- Native to: West Sumatra (Sawahlunto)
- Region: Indonesia
- Ethnicity: Tansi people
- Native speakers: few native speakers left
- Language family: Malay-based creole or mixed language Tansi;

Language codes
- ISO 639-3: None (mis)
- Glottolog: None

= Tansi language =

Mixed language in Indonesia

Tansi language (Bahasa Tansi), also known as Tansi Creole, is a creole or mixed language spoken by a community known as the Tansi people, in Sawahlunto, a former mining town previously under Dutch colonial rule. The Tansi people developed through the use of forced labour from a range of ethnic communities, of which Javanese prisoners were the majority. The community's name comes from the word tansi meaning 'barracks where the labourers lived'.

== History ==
=== Input languages ===
Tansi language began as a polygenetic pidgin language, combining the languages of Minangkabau, Javanese, Chinese, Madurese, Sundanese, Balinese, Buginese, and Batak, with basic Malay and Dutch.

==Artistic practices==
The Tansi people have developed a performance practice called Tonel, which relies heavily on the Tansi language. Tonel performances incorporate "mimicry and mockery; hybridization; and parody and satire". In the Tonel performances, women reclaimed their identities by acting as main characters in significant roles rather than being used in the colonial period as objects of desire.

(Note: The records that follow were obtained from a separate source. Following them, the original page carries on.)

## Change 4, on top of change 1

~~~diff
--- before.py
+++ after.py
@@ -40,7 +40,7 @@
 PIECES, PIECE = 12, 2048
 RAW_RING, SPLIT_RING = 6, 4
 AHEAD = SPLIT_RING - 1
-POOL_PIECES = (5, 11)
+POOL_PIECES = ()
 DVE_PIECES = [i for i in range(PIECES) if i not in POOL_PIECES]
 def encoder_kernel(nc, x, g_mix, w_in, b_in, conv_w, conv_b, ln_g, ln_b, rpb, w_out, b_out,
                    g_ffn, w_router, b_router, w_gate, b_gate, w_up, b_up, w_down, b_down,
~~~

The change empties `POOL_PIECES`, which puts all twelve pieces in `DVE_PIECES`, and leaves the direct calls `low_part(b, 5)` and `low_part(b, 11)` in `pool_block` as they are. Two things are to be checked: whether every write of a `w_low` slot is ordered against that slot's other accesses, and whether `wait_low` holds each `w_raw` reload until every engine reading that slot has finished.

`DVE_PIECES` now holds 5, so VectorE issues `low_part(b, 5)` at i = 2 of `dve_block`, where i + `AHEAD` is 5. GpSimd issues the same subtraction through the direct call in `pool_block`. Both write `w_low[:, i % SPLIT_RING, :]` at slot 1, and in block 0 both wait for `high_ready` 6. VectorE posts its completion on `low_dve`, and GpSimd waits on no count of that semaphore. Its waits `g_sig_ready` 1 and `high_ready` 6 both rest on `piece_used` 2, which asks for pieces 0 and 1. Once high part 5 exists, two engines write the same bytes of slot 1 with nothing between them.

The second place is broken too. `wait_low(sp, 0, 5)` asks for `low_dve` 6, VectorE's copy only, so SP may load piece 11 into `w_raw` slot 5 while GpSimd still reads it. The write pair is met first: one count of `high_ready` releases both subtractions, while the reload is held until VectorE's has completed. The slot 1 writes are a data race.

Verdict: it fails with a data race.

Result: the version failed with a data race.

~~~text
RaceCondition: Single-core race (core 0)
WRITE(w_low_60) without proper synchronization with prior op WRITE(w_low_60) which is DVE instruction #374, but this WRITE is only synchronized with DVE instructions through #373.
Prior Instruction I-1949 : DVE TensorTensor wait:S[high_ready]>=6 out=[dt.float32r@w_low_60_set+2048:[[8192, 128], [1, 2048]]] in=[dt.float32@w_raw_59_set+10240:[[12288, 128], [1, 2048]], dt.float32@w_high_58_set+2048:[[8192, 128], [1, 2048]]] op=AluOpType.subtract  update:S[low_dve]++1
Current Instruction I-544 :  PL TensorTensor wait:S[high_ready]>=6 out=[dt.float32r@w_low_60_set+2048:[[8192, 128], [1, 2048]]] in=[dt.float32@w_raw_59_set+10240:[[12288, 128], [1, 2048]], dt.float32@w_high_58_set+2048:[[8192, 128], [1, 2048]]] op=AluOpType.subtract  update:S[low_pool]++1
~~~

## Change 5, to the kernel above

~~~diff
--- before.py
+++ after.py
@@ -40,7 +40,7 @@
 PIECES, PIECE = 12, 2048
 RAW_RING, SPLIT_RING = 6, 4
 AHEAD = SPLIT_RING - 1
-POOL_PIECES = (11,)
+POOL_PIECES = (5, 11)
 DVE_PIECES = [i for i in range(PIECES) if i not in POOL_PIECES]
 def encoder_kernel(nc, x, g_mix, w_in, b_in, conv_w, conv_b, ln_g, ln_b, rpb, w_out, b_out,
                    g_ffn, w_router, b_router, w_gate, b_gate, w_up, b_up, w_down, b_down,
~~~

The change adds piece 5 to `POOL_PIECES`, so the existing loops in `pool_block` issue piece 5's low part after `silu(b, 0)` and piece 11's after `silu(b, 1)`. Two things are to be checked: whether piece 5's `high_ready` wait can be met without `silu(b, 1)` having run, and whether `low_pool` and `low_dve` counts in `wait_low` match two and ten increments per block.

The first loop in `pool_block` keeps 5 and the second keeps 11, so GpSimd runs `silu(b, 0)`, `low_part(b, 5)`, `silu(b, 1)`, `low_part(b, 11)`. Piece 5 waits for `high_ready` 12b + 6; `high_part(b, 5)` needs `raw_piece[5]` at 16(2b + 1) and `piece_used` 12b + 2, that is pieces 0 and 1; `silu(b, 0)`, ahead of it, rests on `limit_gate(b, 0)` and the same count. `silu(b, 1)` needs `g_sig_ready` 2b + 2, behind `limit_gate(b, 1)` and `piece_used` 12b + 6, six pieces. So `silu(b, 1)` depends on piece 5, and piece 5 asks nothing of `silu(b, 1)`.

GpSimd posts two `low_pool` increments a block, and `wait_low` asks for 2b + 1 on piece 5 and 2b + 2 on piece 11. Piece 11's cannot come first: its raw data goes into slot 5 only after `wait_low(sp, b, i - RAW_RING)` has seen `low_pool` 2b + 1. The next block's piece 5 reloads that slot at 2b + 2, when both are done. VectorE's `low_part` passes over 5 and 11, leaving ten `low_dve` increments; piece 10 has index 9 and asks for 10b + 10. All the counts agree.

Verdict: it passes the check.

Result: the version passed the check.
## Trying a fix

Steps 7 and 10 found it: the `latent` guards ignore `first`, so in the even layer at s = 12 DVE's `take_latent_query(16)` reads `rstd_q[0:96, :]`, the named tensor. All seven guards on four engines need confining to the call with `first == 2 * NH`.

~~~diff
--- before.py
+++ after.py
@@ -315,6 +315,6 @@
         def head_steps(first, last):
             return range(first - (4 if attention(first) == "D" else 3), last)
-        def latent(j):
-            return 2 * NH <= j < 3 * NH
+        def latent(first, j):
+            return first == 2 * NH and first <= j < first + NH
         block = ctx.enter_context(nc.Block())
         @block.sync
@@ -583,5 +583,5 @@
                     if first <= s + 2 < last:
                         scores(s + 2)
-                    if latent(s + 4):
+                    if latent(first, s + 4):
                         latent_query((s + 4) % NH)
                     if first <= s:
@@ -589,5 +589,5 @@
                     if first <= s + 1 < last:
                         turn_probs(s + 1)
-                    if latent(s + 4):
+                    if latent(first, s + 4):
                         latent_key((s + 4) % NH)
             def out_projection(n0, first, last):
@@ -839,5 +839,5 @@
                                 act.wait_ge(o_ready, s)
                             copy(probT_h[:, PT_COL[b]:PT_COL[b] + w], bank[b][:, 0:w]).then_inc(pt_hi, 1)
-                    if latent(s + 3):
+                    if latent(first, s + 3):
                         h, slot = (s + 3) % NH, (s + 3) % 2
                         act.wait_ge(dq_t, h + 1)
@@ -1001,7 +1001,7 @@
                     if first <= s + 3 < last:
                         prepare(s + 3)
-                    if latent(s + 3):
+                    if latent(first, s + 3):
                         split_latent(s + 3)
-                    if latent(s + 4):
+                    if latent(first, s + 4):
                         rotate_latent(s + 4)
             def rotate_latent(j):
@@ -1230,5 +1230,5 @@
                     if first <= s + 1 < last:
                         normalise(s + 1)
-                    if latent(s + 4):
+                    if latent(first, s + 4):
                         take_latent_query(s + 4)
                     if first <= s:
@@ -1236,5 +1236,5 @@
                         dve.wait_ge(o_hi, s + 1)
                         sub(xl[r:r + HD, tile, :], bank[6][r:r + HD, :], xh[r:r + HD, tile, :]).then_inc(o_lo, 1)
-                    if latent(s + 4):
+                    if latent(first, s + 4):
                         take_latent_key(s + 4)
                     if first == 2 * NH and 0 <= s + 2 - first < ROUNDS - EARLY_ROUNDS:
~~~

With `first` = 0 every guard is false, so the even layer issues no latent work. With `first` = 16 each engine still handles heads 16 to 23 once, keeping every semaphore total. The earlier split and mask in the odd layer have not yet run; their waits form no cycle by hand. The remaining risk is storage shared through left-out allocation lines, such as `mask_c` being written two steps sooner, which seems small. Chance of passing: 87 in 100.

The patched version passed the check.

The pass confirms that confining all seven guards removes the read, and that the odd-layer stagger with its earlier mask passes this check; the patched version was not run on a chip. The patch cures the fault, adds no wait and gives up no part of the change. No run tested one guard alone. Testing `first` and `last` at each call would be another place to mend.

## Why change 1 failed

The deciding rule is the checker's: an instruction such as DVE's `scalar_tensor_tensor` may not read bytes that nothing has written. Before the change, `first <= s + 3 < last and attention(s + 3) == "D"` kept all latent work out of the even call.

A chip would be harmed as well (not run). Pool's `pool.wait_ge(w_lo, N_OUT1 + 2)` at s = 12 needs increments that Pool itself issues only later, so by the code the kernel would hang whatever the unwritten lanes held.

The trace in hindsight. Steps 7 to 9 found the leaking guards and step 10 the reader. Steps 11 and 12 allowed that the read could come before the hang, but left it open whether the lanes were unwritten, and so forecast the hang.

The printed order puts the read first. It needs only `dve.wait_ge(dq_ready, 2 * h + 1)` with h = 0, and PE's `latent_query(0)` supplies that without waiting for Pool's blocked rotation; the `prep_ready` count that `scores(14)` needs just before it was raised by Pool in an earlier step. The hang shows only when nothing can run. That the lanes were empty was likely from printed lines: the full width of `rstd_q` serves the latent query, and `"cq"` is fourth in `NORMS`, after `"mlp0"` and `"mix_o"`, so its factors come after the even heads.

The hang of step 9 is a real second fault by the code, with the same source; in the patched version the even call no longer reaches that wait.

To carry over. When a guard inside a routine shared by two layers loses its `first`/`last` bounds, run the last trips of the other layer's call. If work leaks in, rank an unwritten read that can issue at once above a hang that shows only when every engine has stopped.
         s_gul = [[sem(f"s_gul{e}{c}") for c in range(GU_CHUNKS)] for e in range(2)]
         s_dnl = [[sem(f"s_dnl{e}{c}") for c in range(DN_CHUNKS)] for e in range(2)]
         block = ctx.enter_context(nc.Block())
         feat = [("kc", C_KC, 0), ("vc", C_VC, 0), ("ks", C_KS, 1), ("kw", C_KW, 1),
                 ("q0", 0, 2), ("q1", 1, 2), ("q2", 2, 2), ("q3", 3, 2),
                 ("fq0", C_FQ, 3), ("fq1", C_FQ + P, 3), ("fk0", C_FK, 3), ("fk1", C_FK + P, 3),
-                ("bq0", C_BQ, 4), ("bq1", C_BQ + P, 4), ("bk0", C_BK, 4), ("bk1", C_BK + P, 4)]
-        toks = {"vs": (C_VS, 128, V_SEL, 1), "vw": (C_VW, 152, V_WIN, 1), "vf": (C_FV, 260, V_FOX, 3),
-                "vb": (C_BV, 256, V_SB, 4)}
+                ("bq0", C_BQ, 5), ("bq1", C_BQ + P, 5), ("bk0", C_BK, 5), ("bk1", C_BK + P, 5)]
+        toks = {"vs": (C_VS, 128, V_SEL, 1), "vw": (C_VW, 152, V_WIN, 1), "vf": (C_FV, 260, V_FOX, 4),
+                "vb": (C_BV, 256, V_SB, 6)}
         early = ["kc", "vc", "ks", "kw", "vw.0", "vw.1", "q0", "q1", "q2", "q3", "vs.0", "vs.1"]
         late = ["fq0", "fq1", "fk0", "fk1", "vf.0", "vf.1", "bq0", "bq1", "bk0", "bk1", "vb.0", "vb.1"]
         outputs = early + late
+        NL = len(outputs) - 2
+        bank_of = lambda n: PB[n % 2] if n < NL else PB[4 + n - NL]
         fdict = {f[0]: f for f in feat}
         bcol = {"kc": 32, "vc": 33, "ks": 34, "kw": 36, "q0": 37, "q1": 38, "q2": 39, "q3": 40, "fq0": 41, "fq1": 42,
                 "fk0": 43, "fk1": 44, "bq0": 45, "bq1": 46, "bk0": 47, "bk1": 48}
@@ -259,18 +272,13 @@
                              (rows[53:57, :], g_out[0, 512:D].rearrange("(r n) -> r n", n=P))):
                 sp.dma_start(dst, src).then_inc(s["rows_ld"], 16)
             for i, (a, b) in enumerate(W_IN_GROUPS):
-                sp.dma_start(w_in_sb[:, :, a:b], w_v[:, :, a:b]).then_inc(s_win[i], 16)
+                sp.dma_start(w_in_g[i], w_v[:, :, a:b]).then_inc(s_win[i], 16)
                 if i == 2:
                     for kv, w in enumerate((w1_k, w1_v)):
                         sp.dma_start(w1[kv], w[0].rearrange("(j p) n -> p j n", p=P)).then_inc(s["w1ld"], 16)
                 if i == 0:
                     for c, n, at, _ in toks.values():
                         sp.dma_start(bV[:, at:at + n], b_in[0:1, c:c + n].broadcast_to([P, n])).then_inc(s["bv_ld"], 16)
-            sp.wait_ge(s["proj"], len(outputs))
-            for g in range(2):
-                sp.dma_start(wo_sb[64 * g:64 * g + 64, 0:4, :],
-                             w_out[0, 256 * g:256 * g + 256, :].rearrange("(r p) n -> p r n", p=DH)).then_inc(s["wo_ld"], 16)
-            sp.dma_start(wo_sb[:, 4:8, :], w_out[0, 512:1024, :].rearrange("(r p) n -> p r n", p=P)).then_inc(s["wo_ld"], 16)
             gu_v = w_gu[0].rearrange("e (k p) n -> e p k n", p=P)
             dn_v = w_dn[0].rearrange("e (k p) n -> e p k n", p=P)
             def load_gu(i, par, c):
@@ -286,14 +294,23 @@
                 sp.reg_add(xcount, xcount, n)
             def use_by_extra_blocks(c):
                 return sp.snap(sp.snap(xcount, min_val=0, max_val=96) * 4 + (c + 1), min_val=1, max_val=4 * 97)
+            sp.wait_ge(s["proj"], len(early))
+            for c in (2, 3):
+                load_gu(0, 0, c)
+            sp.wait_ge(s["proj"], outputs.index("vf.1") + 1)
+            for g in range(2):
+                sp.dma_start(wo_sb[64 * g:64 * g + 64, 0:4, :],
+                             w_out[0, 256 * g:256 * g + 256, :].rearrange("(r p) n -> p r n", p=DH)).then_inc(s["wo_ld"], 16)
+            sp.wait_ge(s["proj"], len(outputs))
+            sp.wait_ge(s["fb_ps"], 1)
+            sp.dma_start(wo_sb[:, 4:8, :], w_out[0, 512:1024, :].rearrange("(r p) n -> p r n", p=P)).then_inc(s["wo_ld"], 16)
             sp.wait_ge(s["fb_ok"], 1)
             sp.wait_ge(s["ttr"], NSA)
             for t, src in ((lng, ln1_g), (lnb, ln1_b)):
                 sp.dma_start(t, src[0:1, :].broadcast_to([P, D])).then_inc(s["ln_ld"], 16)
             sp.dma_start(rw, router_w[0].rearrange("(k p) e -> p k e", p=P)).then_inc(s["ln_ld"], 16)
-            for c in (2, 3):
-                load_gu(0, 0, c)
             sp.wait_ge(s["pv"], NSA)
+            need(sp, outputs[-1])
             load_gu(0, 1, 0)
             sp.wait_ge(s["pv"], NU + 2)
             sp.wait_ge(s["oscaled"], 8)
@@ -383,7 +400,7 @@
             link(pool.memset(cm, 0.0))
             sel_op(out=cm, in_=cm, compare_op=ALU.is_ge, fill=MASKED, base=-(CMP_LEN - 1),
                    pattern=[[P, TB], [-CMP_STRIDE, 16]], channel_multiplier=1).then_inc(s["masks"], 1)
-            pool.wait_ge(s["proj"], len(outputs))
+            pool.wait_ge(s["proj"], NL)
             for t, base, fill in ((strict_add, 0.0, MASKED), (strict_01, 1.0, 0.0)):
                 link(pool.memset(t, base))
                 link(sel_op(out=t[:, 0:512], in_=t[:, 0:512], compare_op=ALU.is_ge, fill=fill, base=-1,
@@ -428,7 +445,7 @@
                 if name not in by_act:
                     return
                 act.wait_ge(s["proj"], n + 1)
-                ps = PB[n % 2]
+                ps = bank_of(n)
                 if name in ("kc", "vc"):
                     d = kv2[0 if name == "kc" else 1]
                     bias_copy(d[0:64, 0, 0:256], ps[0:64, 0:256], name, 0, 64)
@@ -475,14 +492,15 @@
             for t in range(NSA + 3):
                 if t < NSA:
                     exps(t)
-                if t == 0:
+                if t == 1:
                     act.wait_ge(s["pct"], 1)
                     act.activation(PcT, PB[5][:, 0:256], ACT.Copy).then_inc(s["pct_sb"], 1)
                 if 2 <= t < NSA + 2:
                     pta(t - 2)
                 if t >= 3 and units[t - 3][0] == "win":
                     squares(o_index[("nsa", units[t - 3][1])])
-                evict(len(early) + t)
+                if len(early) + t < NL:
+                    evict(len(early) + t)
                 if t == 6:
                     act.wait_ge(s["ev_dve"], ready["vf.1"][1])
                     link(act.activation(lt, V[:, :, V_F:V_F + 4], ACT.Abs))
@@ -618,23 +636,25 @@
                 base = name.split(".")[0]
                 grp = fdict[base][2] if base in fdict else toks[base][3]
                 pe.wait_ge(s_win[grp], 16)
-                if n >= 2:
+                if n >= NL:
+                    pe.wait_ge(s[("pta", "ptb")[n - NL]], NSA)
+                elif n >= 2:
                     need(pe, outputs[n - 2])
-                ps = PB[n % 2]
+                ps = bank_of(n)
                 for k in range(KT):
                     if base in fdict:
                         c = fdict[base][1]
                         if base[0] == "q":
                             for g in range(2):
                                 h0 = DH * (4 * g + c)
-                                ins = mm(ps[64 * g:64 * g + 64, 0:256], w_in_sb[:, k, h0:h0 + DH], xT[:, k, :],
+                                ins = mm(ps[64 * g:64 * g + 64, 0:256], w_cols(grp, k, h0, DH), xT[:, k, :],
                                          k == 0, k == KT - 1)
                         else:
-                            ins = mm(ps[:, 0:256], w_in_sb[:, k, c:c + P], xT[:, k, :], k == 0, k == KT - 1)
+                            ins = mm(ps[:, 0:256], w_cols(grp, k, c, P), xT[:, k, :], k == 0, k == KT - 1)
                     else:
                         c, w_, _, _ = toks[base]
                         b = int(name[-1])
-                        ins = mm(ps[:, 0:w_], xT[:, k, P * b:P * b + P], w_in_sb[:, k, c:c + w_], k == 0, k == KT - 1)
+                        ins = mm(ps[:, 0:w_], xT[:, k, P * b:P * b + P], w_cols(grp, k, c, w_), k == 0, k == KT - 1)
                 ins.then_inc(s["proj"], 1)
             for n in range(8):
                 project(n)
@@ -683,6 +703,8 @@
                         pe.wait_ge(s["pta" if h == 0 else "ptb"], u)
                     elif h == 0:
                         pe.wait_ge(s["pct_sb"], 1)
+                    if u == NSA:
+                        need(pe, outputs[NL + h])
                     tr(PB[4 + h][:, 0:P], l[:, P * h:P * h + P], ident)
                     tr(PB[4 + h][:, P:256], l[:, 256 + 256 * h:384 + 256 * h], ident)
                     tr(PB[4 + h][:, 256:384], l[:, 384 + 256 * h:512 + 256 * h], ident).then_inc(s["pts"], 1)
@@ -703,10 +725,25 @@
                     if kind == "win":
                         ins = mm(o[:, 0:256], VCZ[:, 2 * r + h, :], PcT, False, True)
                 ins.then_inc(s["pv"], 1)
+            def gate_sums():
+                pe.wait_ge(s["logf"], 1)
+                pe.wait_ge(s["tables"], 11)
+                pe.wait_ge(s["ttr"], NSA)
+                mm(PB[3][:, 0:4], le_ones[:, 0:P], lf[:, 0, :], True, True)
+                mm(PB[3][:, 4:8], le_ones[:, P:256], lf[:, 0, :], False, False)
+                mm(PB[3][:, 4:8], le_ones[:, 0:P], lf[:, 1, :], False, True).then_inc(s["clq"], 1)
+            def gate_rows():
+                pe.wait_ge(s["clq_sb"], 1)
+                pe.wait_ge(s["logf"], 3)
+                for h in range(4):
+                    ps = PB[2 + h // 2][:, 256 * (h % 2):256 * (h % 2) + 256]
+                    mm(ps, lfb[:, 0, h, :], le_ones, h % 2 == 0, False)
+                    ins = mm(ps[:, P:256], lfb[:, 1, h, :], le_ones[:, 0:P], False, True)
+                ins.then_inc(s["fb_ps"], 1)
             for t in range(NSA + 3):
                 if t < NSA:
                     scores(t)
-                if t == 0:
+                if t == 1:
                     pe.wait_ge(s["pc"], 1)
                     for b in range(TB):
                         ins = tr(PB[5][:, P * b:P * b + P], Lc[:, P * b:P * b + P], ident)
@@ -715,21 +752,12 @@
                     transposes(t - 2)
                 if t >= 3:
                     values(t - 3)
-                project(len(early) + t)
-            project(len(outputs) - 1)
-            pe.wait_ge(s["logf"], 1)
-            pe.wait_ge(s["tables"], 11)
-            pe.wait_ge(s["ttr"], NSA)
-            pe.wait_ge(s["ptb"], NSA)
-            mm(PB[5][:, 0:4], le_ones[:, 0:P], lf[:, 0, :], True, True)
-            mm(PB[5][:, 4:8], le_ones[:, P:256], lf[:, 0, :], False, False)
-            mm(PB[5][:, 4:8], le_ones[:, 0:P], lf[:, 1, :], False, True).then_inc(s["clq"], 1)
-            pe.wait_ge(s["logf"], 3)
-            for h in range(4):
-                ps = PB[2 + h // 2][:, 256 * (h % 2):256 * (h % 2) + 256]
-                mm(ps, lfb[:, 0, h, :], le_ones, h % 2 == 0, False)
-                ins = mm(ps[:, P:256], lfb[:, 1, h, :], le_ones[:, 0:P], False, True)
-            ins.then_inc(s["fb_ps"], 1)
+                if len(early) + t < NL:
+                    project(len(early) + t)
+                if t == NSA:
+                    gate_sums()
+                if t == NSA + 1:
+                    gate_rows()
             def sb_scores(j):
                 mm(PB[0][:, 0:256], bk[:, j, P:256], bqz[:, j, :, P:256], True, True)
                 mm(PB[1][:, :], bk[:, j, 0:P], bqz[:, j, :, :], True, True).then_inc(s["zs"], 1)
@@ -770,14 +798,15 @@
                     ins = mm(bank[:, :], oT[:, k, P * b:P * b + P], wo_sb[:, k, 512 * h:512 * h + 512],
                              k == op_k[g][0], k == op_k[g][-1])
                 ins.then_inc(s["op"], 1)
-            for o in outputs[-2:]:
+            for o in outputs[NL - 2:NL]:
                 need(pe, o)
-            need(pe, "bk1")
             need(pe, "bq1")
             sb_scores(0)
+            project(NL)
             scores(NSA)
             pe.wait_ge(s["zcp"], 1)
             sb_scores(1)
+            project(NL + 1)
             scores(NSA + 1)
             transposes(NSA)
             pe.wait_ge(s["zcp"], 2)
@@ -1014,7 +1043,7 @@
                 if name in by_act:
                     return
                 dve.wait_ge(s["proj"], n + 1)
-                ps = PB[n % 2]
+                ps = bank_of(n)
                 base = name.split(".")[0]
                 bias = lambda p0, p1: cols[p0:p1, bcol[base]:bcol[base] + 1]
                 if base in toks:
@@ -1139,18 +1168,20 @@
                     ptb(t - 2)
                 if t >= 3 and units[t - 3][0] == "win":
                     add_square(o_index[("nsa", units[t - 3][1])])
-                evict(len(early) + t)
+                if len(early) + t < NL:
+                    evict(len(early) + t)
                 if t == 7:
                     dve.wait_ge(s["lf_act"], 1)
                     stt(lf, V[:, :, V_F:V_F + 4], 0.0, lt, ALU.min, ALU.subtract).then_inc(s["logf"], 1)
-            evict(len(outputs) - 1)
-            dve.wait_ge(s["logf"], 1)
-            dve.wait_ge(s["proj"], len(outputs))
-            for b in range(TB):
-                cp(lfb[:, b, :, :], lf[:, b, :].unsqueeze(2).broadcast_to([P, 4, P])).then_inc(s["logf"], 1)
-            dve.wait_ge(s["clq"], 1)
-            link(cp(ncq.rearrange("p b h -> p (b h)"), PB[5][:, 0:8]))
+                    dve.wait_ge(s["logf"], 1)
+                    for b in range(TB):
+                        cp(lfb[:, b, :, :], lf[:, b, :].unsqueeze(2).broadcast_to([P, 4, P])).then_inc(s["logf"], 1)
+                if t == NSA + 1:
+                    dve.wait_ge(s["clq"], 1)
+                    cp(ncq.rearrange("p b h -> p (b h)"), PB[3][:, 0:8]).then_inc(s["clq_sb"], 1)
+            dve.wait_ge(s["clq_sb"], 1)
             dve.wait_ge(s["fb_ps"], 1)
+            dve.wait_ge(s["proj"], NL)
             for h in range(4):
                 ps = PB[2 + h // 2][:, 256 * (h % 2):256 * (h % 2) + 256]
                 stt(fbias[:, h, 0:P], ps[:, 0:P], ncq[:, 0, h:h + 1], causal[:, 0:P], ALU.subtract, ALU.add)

Within the performances, speakers of the Tansi language illustrate both practices of decreolization towards the source languages of Minangkabau and Javanese, and recreolization illustrating Tansi people solidarity.

==Recognition==
The mining city where the Tansi language originated, Ombilin Coal Mine, was recognized as a UNESCO World Heritage Site in 2019. The language itself was also recognized by UNESCO as part of the region's intangible cultural heritage.